PUSHING AND SHOVING AS PEOPLE DO


by J.A. Tyler



He is yelling about something that has relatively little to do with pizza. Fucking pepperoni. Fucking crust. Fucking sauce from a can. And she is instead of yelling back drowning garlic with welts of tears that drip miserably down an always unnoticed face. And he tears on with o yea and that's right and you bitch and you shit and you you you that's right that's right that's right. And her melting face continues to drip drop in big leaves to the hollow tiles below.

And there is a fly on the sideboard trying towards the sun. Moving pointedly towards the warmth. Knowing it is winter. Knowing it is cold. Knowing it is on the last legs of something that wasn't even specifically great or otherwise interesting.
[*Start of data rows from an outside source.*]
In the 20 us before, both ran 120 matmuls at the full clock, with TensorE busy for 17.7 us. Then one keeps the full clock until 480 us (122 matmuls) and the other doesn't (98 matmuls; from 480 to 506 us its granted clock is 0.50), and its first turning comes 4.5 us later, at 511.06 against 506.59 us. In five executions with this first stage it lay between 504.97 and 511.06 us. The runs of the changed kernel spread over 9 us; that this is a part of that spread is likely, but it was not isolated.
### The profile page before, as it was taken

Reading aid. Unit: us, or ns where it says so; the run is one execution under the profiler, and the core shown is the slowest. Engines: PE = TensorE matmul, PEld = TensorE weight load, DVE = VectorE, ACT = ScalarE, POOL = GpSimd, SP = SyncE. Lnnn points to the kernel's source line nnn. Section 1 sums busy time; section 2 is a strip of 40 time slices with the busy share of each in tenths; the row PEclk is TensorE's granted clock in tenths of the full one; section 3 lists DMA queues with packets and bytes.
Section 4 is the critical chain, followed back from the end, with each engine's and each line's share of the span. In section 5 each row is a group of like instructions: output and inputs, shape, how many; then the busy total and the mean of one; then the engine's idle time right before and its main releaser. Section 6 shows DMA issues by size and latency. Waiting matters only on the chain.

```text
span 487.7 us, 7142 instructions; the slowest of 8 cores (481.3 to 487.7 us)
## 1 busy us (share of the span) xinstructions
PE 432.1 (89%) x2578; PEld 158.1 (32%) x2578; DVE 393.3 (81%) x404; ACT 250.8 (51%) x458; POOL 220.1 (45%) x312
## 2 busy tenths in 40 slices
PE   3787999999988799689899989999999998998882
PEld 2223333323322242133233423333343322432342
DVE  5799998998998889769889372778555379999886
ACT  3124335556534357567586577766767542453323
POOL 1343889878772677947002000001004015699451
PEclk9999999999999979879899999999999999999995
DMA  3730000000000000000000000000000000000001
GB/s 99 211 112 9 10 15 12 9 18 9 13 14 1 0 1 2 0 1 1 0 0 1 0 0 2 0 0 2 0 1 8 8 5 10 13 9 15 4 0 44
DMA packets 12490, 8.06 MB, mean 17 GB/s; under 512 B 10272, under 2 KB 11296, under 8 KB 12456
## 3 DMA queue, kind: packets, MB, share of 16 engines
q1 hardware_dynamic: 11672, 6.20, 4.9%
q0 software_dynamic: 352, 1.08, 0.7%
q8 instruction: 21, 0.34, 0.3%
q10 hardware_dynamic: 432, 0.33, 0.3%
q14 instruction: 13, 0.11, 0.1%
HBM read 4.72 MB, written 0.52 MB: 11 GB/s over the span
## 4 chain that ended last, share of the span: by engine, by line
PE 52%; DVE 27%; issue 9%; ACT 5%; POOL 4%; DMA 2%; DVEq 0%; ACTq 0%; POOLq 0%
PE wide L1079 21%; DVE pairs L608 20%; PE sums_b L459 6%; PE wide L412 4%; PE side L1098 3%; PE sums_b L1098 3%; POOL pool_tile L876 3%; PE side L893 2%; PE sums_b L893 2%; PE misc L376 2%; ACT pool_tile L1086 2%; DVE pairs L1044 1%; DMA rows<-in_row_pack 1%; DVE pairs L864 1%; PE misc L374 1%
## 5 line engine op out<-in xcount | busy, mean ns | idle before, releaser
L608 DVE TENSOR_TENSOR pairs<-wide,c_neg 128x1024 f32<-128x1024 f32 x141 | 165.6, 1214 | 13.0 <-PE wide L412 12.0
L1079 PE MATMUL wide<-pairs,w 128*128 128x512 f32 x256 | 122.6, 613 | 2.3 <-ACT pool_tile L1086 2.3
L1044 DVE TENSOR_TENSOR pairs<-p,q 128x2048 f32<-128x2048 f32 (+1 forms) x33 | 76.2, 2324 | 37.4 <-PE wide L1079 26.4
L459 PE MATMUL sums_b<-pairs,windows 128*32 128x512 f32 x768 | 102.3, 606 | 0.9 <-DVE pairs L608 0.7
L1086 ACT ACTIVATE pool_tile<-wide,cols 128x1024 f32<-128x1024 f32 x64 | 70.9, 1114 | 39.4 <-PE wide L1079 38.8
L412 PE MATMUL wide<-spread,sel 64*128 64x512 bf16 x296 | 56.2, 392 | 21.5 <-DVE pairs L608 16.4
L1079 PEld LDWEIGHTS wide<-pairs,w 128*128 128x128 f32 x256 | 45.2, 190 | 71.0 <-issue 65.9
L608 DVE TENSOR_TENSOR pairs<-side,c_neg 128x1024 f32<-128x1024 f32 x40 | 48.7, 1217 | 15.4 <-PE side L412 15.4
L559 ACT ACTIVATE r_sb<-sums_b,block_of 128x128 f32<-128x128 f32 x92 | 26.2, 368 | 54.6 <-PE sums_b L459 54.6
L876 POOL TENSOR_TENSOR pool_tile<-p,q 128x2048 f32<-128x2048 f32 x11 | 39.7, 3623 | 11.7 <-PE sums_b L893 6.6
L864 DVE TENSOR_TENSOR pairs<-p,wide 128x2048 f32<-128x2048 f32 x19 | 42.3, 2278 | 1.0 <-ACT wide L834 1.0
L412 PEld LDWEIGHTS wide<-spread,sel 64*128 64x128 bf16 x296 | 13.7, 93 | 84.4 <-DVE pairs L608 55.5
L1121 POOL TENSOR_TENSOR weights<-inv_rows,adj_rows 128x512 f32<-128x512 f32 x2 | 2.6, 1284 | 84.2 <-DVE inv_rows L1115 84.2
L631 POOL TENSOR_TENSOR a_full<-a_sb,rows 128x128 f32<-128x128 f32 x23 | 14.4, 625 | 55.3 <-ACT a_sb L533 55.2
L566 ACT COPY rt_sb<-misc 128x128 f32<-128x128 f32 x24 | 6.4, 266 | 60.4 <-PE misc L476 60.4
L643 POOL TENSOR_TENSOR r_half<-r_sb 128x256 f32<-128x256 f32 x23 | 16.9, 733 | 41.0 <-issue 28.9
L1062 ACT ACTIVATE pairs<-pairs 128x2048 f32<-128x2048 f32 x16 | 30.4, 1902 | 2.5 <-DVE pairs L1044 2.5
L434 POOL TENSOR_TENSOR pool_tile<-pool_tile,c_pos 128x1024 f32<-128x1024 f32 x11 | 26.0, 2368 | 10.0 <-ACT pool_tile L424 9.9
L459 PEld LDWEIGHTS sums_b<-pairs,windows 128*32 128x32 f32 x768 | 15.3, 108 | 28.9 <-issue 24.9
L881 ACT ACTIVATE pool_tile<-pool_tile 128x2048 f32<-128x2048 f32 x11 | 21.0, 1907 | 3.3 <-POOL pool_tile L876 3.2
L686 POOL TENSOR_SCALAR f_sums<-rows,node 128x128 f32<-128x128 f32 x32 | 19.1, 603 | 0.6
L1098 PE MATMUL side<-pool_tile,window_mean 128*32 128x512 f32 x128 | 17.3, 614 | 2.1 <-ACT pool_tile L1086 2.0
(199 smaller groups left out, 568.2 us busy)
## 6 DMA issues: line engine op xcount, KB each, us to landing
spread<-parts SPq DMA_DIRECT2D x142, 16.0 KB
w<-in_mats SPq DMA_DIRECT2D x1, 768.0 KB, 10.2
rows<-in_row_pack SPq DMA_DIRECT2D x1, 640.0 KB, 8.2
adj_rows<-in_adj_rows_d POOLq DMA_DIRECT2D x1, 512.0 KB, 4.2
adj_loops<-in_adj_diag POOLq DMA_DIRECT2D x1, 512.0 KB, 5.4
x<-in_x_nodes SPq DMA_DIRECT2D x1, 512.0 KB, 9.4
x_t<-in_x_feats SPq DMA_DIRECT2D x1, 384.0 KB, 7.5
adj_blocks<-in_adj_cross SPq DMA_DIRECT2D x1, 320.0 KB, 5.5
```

Simple attempts. Searching out residual heat.

And there's an after mass that isn't even nice or satisfying but is instead still violent and pushing with skin and teeth and mashing nails on other nails both fighting back against one another. There is shoving and the turning of backs. Something perhaps keen about the struggle but on the whole unsatisfying. And sleep shows that it is over and will only continue on again if tomorrow brings the same kind of gray weather and cold.

And the fly is still now on the boards on the side. Never making it to the heat. Never arriving. Always traveling. Like the baby who is on the way. Traveling himself down tubes and through veins. Relatively little to do with anything except maybe nature and the unimaginative way of science and the human body. Pushing and shoving as people do.